No entanto, há alguma verdade nisso: quem são os humildes, os últimos, os pobres a quem esse Papa dedicou metodicamente sua palavra? Povo indiferenciado e sem classes, os pobres da Idade Média rebatizados de periferias do mundo, uma definição sugestiva, mas, em última análise, vazia, para além da vã solicitude e pietismo social.

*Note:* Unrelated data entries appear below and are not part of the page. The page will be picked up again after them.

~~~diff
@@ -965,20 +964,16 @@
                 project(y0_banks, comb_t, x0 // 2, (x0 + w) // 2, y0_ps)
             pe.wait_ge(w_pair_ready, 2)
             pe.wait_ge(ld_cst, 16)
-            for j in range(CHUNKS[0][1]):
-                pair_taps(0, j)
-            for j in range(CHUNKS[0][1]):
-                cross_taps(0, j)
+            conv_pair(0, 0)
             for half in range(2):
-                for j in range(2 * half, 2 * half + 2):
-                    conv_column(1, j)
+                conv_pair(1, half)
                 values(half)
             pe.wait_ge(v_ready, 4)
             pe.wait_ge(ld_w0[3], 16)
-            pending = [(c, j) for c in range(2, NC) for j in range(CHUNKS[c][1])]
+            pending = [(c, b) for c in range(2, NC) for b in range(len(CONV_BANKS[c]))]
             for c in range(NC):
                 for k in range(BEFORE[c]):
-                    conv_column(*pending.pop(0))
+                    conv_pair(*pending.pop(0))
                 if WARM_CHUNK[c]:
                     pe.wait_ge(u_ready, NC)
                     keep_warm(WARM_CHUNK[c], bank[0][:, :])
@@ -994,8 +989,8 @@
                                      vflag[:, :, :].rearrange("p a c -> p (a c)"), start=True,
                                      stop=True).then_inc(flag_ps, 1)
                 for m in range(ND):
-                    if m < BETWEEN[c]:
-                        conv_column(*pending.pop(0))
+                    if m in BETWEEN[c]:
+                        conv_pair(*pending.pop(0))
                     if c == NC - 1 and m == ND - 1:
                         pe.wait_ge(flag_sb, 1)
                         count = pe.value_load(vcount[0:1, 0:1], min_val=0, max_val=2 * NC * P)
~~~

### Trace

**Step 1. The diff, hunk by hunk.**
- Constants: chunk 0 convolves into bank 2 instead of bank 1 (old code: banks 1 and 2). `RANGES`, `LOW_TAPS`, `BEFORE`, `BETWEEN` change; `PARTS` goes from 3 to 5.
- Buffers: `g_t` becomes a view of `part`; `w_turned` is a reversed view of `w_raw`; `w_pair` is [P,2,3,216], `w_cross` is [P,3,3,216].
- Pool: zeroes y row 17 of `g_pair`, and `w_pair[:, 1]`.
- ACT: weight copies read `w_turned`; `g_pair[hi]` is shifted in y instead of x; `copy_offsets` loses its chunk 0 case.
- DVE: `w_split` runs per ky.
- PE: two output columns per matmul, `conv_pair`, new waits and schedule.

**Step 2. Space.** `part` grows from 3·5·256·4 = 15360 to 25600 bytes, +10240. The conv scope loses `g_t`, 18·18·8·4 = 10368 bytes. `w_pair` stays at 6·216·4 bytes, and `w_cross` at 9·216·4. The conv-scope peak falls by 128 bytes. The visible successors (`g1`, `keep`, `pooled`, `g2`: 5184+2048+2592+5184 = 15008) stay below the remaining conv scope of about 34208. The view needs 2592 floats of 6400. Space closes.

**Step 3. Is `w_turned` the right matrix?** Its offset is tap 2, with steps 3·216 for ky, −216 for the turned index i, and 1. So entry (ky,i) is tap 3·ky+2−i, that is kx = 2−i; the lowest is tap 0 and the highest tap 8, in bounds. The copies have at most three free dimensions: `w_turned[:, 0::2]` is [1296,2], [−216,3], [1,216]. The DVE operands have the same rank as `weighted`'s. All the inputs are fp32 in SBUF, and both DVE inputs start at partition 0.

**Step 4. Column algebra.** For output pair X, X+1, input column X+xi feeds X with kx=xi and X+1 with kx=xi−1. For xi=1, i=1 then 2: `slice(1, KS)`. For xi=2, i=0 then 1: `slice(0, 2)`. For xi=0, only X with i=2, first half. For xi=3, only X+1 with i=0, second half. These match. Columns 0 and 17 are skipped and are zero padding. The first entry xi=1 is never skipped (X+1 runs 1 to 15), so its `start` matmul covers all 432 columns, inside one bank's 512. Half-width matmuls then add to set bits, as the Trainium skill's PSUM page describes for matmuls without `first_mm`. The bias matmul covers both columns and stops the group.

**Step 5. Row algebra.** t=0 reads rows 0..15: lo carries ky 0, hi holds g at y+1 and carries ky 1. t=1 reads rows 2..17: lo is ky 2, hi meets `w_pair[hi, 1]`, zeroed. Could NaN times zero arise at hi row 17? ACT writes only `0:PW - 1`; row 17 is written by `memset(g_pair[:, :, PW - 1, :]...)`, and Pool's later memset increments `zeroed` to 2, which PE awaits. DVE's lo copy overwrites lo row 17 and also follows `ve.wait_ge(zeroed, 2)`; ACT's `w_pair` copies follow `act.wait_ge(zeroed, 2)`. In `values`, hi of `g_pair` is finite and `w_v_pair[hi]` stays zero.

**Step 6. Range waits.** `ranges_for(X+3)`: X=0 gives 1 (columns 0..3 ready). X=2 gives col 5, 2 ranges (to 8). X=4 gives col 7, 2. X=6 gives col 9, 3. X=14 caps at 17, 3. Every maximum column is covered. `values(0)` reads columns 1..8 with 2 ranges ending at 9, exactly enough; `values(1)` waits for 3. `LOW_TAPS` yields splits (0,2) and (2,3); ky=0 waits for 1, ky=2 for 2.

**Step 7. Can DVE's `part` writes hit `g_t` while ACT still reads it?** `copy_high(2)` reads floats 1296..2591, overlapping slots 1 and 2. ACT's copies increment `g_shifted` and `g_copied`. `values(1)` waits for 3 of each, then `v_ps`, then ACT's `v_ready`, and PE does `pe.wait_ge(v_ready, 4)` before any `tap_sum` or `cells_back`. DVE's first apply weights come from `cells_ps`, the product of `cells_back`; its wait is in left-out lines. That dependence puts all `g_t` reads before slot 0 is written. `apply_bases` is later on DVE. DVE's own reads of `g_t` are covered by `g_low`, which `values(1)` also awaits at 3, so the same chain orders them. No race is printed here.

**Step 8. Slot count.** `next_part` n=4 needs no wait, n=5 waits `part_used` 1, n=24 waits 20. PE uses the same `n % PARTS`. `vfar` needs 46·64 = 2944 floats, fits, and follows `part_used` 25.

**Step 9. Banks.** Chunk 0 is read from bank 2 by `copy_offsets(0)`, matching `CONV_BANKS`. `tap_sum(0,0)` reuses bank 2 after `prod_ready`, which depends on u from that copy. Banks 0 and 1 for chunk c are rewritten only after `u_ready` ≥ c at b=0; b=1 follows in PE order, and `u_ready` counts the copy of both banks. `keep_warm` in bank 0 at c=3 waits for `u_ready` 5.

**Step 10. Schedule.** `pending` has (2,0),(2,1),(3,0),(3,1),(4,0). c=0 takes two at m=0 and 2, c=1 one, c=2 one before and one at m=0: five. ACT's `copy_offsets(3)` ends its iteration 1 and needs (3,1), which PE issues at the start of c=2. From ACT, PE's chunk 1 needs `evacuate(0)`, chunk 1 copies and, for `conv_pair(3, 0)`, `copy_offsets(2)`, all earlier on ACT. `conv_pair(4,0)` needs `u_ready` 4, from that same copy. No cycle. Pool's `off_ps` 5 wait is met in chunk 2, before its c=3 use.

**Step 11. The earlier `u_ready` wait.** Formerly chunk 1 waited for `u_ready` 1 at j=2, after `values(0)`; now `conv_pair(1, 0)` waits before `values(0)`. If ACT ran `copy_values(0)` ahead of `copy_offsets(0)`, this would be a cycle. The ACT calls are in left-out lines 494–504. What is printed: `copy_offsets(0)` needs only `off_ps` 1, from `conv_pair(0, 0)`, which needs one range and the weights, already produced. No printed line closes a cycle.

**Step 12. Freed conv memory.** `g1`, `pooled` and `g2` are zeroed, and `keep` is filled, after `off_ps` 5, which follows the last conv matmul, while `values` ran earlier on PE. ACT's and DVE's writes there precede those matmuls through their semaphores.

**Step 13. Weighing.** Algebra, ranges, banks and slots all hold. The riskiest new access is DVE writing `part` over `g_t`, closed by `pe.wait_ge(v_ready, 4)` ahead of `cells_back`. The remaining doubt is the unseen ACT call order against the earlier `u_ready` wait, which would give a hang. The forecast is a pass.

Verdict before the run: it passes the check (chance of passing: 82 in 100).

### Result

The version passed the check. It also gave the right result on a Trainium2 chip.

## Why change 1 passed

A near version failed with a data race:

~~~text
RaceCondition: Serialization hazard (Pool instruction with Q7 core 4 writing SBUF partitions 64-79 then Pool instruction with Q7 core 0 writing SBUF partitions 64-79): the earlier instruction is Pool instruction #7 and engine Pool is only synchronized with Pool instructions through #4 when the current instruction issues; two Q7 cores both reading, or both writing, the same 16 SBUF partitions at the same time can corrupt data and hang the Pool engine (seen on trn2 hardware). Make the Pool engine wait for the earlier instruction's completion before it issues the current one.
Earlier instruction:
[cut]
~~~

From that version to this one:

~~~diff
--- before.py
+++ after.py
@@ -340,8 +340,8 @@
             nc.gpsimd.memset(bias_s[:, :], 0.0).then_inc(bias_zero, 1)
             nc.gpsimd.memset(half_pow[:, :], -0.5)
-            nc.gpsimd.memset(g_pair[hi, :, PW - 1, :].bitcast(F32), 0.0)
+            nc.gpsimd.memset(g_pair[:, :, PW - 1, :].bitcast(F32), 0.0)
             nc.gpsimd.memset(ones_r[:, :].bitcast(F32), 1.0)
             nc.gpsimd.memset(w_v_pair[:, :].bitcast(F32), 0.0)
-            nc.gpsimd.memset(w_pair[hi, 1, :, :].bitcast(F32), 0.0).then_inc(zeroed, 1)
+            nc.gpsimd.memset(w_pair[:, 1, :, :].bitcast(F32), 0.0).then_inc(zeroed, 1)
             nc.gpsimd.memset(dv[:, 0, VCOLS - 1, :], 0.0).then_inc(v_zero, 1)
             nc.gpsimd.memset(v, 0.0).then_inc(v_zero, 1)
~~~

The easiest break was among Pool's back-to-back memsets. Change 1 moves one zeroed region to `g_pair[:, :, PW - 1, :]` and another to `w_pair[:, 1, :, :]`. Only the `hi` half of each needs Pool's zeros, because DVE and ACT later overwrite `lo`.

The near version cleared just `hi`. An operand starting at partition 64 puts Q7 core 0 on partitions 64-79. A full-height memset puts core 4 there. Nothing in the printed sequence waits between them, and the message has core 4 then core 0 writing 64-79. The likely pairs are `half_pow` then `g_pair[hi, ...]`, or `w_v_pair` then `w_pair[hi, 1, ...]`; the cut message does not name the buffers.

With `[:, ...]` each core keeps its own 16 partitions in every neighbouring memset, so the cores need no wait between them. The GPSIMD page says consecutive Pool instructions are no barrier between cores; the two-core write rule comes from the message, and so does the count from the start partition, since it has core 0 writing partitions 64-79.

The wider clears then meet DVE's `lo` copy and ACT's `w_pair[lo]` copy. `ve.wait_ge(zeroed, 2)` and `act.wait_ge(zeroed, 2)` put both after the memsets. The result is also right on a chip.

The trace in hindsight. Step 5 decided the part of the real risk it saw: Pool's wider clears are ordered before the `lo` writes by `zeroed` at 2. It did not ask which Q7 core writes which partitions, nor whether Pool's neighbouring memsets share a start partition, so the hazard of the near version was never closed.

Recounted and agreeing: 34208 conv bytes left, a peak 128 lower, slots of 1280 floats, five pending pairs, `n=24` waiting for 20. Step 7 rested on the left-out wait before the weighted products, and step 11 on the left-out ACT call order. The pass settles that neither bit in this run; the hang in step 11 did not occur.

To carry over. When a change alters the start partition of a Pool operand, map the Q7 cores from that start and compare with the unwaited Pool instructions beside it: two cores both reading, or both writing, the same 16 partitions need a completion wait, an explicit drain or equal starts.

Desde 2010, essas periferias do mundo vêm somando revolta a revolta sem, infelizmente, jamais conseguir construir uma verdadeira revolução. Esse era o problema que Bergoglio nunca enfrentou, exceto em termos de “ternura de Deus”. Mas será que a ternura é suficiente para uma história forçada a se render pela enésima vez aos terríveis precipícios da destruição? Não faltaram palavras, o sentido educado de um não esquecimento, palavras que se isolam uma espécie de vazio. Faltaram atos que, no fim das contas, são a única coisa que realmente conta: estar na Síria enquanto homens, e cristãos!, eram ameaçados e mortos por outros homens que, desumanizados pelo fanatismo, colocavam a máscara de Deus em seus rostos para matar. Estar na Ucrânia e na Rússia, fisicamente, não com as palavras do domingo, fisicamente perto dos mártires das trincheiras imolados pela loucura comum de seus líderes.

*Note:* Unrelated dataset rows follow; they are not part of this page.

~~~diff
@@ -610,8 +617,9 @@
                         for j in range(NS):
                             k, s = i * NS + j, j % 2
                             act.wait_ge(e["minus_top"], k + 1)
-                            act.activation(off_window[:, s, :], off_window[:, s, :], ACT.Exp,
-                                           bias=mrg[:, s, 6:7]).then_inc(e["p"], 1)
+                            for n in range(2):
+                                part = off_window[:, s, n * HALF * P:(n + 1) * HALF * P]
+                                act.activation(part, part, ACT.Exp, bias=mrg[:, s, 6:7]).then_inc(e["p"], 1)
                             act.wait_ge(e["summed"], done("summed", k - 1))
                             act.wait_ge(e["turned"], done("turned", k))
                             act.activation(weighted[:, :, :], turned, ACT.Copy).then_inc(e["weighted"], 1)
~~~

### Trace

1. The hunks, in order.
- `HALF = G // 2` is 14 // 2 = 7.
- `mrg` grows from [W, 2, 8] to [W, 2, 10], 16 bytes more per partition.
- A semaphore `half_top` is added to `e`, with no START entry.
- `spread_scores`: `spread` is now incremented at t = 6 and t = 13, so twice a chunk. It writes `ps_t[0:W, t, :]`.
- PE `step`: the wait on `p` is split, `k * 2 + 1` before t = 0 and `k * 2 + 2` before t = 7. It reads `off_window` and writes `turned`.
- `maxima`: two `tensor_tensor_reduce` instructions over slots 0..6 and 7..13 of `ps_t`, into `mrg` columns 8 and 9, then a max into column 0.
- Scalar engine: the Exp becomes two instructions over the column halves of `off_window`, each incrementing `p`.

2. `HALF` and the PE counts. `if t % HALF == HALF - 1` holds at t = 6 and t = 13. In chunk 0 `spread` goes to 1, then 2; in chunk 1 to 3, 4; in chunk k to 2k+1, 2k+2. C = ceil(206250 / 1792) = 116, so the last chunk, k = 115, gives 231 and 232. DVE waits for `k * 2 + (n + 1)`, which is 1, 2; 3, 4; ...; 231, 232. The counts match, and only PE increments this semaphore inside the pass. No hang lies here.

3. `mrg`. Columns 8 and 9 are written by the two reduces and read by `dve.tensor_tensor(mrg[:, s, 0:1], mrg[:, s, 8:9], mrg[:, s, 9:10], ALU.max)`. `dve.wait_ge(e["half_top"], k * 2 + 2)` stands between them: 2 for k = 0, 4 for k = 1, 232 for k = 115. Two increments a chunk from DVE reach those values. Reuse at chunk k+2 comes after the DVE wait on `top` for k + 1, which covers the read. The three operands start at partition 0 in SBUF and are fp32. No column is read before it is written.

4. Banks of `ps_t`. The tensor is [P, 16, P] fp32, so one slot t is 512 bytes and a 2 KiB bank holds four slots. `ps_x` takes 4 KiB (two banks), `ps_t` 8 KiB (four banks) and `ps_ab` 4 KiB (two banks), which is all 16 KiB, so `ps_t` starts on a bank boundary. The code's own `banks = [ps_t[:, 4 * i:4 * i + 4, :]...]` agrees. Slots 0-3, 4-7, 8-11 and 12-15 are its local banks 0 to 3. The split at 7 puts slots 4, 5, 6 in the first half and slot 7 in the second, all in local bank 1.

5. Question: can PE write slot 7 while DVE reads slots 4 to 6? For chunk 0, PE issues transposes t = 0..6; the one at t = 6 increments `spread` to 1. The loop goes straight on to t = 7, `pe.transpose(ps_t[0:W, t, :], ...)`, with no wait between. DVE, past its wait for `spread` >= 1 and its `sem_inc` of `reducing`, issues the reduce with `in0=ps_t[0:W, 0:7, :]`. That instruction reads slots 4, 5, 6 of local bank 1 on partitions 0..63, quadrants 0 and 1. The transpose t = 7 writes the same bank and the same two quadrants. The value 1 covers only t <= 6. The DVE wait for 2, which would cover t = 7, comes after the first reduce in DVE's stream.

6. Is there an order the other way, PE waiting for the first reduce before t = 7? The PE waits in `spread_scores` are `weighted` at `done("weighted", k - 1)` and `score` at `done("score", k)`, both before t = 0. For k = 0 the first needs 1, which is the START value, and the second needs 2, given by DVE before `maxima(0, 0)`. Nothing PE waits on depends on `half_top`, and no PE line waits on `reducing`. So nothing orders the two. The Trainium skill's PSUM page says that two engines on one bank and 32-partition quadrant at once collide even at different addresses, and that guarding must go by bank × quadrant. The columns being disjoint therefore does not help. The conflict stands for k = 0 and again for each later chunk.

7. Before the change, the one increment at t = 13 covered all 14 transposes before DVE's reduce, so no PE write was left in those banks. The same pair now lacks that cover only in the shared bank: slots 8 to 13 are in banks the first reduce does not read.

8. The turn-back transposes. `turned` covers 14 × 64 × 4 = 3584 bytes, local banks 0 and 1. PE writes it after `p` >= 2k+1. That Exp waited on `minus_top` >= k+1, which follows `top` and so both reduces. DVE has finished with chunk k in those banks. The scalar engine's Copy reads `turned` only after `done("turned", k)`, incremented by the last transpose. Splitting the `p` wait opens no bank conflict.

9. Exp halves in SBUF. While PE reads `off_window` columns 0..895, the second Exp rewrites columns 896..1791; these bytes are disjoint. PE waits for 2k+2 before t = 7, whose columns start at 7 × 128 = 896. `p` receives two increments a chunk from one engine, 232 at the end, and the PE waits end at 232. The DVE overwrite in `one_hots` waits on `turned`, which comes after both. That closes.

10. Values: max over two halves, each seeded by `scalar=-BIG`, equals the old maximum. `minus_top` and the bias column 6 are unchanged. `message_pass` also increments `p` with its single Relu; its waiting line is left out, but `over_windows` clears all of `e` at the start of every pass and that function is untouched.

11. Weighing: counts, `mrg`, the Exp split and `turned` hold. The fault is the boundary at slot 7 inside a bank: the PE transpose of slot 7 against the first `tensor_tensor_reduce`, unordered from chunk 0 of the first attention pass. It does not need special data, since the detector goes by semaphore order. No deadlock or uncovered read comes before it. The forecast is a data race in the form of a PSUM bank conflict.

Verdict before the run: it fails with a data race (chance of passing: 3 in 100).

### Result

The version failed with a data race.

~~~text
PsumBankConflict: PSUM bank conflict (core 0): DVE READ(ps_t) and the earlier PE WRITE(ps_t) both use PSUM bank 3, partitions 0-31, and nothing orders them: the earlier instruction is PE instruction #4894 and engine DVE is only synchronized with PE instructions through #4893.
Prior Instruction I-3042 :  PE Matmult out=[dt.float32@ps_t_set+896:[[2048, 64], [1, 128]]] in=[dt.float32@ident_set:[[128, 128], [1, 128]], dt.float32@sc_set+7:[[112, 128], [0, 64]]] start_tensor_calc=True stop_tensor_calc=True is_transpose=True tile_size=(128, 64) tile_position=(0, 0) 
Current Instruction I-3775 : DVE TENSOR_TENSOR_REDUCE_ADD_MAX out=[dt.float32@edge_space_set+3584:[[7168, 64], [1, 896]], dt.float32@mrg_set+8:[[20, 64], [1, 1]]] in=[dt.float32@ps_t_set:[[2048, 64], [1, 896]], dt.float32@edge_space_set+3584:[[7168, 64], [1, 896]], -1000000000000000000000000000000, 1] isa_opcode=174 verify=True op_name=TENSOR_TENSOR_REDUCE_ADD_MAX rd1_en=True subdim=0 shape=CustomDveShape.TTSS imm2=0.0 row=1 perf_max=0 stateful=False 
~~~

Aqui está: as três derrotas do Papa: a guerra, os migrantes e a China, o antigo sonho missionário de jesuítas como ele. A guerra, o escândalo dos escândalos, se eterniza, vai rezando seus piedosos rosários, se mistura incessantemente com lágrimas, silêncios abismais, mudez desesperada. Os migrantes são uma causa perdida. A China permanece em obstinado silêncio.